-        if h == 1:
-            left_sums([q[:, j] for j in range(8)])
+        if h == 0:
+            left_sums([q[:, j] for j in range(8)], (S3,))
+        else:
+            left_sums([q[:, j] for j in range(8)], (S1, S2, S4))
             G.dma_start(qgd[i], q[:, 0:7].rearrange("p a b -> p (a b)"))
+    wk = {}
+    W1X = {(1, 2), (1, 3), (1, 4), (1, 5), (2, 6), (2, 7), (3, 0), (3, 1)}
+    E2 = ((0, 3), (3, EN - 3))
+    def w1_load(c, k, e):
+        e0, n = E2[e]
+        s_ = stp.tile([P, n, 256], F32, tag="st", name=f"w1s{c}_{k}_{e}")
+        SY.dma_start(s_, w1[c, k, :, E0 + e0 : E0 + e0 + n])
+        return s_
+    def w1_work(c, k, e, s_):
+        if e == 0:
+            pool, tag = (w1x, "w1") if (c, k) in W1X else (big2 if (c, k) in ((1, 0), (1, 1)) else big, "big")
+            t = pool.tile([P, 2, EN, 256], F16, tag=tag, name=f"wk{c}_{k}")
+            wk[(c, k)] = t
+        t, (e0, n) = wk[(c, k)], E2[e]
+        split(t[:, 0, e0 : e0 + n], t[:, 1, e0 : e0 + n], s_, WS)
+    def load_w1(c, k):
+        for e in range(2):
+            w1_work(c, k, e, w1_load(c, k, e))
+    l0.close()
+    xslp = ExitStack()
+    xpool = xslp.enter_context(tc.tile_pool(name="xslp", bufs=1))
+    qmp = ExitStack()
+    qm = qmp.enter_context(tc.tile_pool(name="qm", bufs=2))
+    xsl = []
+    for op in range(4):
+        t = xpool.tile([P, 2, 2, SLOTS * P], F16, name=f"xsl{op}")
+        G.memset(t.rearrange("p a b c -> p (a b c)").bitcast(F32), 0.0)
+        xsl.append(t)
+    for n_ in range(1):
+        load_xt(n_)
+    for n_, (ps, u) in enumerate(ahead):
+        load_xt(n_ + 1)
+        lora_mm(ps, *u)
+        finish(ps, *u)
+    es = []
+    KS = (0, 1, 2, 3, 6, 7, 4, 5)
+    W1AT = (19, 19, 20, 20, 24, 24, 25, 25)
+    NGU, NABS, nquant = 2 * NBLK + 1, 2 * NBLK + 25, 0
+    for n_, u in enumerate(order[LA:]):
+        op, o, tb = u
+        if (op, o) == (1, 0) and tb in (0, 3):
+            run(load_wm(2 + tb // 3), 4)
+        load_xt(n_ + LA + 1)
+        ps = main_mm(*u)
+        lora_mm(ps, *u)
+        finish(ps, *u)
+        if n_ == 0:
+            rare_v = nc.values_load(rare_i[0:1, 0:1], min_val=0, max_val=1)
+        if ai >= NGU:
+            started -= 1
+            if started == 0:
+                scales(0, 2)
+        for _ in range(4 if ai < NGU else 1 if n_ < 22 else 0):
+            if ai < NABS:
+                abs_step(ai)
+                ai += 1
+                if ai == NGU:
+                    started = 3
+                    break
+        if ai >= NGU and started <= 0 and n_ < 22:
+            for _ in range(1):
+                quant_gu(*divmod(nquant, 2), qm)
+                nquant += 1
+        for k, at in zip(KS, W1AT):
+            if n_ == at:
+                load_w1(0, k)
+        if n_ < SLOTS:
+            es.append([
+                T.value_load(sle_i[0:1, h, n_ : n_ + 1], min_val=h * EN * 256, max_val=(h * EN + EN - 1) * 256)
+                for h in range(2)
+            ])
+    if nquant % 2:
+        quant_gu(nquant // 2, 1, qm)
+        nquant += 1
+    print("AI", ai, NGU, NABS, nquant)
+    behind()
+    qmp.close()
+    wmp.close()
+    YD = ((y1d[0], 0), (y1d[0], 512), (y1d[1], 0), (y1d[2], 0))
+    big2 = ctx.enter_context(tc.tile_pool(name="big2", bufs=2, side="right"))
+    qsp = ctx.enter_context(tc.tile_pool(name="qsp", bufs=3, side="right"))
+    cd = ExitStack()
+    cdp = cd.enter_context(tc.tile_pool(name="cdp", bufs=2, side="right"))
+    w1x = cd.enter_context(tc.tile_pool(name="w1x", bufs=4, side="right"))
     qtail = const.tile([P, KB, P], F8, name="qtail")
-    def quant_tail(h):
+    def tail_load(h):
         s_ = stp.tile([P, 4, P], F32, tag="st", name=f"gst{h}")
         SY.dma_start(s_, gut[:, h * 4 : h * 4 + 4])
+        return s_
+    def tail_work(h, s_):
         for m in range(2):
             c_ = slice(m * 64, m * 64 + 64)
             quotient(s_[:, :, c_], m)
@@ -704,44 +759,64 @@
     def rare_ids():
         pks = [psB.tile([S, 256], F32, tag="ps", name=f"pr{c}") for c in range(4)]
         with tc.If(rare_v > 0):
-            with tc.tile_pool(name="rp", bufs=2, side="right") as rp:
---
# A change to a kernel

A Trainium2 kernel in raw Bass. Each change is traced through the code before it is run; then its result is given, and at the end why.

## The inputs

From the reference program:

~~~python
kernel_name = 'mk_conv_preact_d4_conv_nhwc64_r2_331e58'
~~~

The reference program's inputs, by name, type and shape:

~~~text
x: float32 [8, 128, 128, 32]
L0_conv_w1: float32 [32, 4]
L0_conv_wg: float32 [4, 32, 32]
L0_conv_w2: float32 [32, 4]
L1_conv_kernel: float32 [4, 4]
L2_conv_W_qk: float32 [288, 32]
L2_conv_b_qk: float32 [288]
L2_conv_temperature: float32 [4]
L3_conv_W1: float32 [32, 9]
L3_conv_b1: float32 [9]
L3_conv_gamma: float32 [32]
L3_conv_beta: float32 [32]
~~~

▶ Task requirements
Lines of the listing above that hold the string "with" should each be copied.

▶ Written answer
         with tc.If(rare_v > 0):
-            with tc.tile_pool(name="rp", bufs=2, side="right") as rp:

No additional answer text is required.